Speaker
Description
We provide the leading near conformal corrections on a cylinder to the scaling dimension of the lowest-lying fixed isospin charge $Q$ operators defined at the lower boundary of the Quantum Chromodynamics conformal window:
\begin{equation}
\tilde{\Delta}Q = \tilde{\Delta}_Q^\ast +\left(\frac{m{\sigma}}{4 \pi \nu}\right)^2 \, Q^{\frac{\Delta}{3}} B_1 + \left(\frac{m_\pi(\theta)}{4\pi \nu} \right)^4\ Q^{\frac{2}{3}(1-\gamma)} B_2 + \mathcal{O}\left ( m_\sigma^4 , m_\pi^8, m_\sigma^2 m_\pi^4\right) \ . \nonumber
\end{equation}
Here $\tilde{\Delta}_Q/r$ is the classical ground state energy of the theory on $\mathbb{R}\times S_r^3$ at fixed isospin charge while $\tilde{\Delta}_Q^\ast$ is the scaling dimension at the leading order in the large charge expansion. In the conformal limit $m_{\sigma}=m_\pi=0$ the state-operator correspondence implies $ \tilde{\Delta}_Q = \tilde{\Delta}_Q^\ast$.
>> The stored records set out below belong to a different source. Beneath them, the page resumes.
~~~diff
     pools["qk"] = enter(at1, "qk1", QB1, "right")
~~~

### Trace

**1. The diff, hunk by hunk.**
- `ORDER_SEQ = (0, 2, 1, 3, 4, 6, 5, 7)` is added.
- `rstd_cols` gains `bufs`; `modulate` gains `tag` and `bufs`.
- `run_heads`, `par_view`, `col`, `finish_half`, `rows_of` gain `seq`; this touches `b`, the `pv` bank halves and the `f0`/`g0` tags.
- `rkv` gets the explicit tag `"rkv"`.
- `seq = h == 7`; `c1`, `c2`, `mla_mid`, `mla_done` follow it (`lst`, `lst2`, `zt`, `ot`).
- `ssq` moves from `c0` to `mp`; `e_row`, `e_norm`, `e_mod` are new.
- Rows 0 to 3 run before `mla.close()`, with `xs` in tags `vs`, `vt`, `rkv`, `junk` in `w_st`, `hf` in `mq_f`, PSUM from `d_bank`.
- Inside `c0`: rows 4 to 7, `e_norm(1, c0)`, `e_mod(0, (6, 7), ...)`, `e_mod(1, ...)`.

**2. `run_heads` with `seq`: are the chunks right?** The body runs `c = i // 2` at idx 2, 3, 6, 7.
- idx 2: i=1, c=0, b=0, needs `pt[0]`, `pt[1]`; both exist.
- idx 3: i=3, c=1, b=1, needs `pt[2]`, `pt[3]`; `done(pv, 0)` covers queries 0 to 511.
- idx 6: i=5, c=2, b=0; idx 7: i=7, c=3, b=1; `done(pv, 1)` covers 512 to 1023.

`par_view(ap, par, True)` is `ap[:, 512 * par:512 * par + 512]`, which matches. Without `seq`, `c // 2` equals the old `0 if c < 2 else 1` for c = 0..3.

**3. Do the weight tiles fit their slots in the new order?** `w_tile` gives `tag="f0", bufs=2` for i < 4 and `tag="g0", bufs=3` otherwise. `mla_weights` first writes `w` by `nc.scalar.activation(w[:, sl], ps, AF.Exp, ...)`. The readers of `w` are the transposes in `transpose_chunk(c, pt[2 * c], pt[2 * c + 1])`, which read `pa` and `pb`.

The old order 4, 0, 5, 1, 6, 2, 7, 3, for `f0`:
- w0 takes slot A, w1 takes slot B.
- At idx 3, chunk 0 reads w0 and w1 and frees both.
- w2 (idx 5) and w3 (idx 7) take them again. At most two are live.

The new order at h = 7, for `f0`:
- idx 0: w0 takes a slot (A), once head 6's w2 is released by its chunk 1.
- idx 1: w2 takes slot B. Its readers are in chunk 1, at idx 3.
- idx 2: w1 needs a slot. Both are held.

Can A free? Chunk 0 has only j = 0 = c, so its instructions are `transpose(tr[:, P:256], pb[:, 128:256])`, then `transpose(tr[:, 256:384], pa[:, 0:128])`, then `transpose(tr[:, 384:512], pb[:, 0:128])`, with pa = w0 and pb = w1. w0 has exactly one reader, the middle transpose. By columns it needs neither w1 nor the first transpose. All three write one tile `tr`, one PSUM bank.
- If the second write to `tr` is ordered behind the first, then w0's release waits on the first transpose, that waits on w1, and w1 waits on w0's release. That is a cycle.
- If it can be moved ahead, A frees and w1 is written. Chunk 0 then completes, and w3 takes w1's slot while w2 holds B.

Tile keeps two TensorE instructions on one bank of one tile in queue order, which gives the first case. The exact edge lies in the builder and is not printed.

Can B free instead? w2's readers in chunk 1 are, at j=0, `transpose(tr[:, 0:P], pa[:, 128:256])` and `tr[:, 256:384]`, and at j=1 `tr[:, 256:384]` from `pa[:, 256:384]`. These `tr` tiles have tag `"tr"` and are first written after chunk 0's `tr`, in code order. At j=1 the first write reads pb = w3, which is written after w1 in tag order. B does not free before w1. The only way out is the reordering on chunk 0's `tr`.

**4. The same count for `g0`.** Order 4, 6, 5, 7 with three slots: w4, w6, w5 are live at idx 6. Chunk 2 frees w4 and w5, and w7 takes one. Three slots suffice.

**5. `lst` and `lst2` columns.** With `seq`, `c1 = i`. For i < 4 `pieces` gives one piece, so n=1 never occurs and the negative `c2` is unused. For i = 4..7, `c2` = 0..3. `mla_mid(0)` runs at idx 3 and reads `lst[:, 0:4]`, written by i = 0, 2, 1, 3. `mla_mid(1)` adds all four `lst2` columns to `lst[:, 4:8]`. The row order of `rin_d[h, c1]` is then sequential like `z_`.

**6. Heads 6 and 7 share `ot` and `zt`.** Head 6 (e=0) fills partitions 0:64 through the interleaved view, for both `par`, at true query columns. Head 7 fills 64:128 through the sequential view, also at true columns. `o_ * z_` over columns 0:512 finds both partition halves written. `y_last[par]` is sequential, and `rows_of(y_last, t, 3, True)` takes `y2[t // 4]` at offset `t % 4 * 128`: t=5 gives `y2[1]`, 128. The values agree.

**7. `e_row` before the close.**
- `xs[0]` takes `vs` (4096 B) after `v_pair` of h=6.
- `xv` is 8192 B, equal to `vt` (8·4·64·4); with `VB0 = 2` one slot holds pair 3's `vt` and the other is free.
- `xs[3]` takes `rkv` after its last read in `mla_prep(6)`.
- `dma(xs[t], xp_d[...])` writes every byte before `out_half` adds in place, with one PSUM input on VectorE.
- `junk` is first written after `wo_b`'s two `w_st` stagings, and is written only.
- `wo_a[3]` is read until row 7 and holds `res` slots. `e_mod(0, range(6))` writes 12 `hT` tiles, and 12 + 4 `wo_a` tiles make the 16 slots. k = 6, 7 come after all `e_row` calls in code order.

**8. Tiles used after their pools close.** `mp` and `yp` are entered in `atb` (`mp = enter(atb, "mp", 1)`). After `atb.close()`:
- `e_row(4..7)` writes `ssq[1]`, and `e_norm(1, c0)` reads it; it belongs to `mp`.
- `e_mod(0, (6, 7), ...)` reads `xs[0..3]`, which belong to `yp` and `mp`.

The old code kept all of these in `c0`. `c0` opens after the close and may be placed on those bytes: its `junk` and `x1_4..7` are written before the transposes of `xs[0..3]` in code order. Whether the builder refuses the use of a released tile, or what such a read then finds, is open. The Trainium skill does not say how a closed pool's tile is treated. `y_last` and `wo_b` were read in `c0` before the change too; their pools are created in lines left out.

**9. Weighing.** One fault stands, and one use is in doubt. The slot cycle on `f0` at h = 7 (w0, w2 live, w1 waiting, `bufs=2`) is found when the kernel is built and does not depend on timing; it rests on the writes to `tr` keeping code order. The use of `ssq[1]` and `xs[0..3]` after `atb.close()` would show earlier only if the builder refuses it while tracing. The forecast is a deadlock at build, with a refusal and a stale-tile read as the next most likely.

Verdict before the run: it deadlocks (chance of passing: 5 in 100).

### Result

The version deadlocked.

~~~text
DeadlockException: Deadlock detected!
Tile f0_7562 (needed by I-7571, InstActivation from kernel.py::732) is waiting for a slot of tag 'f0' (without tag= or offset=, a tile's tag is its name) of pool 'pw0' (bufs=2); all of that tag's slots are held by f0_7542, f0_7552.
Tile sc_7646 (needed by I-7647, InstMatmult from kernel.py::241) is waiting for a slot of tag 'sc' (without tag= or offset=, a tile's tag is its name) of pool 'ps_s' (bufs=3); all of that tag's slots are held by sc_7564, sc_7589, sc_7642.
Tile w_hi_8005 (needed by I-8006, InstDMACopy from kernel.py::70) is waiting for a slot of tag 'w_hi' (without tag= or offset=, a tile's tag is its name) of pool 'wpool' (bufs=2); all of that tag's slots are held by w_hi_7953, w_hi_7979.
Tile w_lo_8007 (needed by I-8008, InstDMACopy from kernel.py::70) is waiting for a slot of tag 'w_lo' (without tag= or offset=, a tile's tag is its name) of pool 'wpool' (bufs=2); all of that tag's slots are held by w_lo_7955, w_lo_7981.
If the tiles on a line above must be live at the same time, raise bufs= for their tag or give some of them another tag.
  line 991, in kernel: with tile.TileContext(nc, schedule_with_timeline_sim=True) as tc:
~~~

The near-conformal corrections are expressed in powers of the dilaton and pion masses in units of the chiral symmetry breaking scale $4\pi \nu$ with the $\theta$-angle dependence encoded directly in the pion mass. The characteristic $Q$-scaling is dictated by the quark mass operator anomalous dimension $\gamma$ and the one characterizing the dilaton potential $\Delta$. The coefficients $B_i$ with $i=1,2$ depend on the geometry of the cylinder and properties of the nearby conformal field theory.